Only the lines below from the one containing "9. (e) With" to the one containing "10. (f) degrees." should be repeated, both included and unchanged.

= = = = =

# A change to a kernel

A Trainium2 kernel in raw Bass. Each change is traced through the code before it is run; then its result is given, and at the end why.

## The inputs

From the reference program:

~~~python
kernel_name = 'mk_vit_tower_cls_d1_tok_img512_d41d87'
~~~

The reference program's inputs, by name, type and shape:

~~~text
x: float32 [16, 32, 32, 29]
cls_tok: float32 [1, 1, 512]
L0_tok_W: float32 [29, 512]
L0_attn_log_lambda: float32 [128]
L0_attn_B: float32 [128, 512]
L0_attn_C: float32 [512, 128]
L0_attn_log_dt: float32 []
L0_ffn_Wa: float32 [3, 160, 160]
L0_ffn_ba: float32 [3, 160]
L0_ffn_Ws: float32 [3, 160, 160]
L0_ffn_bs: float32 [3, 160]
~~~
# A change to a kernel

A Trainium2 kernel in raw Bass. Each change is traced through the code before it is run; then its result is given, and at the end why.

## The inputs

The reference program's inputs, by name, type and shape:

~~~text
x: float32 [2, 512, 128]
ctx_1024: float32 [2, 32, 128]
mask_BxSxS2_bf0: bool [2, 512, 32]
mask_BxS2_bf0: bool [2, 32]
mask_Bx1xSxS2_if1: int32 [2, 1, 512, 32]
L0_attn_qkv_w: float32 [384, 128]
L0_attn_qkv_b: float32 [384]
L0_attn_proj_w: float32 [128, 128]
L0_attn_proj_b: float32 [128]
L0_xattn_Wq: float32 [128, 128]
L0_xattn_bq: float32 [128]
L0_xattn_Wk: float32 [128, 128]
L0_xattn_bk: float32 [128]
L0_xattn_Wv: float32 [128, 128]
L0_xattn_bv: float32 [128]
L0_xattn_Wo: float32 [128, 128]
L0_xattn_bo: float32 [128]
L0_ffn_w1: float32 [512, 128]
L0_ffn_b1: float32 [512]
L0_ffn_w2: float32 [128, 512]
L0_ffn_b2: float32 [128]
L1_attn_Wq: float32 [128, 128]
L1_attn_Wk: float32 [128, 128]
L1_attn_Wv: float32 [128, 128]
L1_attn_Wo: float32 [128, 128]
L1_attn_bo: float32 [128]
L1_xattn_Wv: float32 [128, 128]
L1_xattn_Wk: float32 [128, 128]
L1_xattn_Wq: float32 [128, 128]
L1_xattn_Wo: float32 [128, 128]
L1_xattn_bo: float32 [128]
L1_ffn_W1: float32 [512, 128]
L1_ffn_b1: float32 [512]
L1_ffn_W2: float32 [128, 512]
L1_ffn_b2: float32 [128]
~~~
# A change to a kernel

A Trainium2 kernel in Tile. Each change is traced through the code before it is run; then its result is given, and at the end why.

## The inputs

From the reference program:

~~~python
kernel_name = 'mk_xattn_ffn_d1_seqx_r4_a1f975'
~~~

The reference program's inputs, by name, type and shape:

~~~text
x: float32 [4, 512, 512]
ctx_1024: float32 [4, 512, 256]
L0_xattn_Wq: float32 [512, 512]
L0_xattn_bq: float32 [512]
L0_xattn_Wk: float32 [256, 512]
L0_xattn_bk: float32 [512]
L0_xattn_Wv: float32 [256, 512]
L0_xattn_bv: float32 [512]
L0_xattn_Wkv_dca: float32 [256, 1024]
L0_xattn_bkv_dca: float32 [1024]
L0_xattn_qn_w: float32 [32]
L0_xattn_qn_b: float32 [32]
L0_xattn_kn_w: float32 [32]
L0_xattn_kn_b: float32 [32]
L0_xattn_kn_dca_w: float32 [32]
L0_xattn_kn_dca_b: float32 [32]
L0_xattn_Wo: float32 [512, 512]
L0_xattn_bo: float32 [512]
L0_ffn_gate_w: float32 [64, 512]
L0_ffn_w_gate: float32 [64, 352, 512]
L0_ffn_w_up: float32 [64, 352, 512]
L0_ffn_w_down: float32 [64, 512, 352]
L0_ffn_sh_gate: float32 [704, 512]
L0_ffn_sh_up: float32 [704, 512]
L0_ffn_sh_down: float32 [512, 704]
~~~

= = = = =

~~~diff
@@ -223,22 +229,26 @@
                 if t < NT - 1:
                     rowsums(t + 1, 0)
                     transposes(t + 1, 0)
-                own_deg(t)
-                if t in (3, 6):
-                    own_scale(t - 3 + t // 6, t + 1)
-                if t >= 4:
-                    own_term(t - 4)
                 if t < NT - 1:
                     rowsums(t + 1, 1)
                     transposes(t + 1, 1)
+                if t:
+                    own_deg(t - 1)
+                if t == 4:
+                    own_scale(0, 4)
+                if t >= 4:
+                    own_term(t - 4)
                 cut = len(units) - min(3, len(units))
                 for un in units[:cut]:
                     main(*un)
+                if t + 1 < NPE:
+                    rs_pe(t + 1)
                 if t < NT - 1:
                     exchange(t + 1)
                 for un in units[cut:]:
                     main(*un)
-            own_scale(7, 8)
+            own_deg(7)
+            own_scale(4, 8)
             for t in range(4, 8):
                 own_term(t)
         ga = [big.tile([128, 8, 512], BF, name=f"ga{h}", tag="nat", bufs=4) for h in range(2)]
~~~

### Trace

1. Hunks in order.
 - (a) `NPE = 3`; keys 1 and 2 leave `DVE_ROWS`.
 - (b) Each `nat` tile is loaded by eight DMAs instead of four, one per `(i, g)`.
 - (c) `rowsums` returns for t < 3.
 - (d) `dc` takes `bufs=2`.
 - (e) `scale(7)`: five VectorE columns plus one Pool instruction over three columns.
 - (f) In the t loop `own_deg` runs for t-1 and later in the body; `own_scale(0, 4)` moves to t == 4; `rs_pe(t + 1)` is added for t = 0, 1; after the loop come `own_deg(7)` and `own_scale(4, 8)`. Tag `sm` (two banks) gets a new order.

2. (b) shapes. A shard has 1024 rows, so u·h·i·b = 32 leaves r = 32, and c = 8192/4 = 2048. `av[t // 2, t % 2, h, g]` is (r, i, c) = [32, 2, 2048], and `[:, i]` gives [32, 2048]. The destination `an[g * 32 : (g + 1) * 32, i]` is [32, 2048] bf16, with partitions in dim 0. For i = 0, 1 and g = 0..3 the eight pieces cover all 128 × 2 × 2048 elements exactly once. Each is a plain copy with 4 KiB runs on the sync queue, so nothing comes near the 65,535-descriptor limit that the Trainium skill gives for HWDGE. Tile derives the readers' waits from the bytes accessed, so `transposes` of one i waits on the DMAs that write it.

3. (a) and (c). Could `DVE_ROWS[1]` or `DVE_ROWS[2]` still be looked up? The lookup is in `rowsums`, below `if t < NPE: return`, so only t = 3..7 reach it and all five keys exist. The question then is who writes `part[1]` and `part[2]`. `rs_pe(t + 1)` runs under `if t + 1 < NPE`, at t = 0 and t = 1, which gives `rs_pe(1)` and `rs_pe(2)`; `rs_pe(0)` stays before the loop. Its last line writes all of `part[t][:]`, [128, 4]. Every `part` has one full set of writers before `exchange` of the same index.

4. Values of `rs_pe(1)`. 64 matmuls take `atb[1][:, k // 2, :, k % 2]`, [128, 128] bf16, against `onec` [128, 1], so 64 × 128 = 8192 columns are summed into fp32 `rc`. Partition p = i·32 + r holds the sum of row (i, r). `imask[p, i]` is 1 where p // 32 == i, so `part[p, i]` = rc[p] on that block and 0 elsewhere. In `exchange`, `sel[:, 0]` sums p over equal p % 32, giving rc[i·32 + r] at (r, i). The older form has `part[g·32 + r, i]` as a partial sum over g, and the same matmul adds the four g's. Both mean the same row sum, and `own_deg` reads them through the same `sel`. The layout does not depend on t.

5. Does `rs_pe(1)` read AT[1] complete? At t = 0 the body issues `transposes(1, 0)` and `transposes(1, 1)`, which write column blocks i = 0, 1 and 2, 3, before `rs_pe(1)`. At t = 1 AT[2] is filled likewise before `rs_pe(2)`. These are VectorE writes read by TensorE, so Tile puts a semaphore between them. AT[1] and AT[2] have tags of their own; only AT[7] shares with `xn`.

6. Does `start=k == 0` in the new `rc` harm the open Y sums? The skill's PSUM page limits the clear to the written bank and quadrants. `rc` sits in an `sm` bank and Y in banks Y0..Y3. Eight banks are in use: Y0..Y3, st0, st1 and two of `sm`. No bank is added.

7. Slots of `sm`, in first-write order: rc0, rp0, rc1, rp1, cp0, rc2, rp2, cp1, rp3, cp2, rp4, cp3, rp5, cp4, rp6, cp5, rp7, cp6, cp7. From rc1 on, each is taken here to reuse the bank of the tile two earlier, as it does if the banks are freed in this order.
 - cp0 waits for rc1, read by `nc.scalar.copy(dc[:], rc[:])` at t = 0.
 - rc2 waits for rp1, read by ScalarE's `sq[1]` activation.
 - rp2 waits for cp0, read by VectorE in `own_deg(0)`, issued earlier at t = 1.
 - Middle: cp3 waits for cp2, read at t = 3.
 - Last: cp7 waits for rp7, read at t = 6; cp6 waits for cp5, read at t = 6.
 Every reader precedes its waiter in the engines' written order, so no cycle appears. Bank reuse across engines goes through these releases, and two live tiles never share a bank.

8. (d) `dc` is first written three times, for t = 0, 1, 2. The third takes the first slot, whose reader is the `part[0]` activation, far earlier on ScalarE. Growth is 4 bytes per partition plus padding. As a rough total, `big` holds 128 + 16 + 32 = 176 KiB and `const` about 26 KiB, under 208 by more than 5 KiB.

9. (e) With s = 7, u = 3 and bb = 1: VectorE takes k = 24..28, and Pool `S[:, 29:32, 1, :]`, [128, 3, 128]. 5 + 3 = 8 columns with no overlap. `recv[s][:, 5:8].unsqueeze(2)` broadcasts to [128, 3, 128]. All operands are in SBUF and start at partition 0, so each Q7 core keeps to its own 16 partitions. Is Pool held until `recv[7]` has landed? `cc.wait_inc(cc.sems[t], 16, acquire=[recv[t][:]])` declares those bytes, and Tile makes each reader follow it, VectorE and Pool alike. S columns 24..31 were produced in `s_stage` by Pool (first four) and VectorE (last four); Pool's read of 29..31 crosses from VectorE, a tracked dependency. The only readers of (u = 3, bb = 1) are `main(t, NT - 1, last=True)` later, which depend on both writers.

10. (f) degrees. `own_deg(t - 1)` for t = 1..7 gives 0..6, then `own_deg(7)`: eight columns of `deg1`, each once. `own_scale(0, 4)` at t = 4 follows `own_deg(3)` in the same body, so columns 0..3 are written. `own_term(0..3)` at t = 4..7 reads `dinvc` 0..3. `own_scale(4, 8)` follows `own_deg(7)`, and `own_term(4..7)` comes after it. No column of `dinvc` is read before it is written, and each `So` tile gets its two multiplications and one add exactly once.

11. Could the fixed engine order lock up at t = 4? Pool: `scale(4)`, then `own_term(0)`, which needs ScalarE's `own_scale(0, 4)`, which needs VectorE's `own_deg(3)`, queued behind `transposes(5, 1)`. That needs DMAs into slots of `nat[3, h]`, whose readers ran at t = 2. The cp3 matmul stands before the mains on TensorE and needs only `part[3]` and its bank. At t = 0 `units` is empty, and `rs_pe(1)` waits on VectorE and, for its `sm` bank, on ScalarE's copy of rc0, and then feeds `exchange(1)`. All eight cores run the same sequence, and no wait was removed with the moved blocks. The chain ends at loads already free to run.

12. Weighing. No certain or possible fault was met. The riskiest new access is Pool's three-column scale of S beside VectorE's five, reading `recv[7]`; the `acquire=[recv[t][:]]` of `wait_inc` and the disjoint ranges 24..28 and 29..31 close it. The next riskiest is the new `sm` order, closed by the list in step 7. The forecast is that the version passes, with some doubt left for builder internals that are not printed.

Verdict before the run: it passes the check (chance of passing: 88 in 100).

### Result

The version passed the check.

= = = = =

RESPONSE TO THE EXERCISE
9. (e) With s = 7, u = 3 and bb = 1: VectorE takes k = 24..28, and Pool `S[:, 29:32, 1, :]`, [128, 3, 128]. 5 + 3 = 8 columns with no overlap. `recv[s][:, 5:8].unsqueeze(2)` broadcasts to [128, 3, 128]. All operands are in SBUF and start at partition 0, so each Q7 core keeps to its own 16 partitions. Is Pool held until `recv[7]` has landed? `cc.wait_inc(cc.sems[t], 16, acquire=[recv[t][:]])` declares those bytes, and Tile makes each reader follow it, VectorE and Pool alike. S columns 24..31 were produced in `s_stage` by Pool (first four) and VectorE (last four); Pool's read of 29..31 crosses from VectorE, a tracked dependency. The only readers of (u = 3, bb = 1) are `main(t, NT - 1, last=True)` later, which depend on both writers.

10. (f) degrees. `own_deg(t - 1)` for t = 1..7 gives 0..6, then `own_deg(7)`: eight columns of `deg1`, each once. `own_scale(0, 4)` at t = 4 follows `own_deg(3)` in the same body, so columns 0..3 are written. `own_term(0..3)` at t = 4..7 reads `dinvc` 0..3. `own_scale(4, 8)` follows `own_deg(7)`, and `own_term(4..7)` comes after it. No column of `dinvc` is read before it is written, and each `So` tile gets its two multiplications and one add exactly once.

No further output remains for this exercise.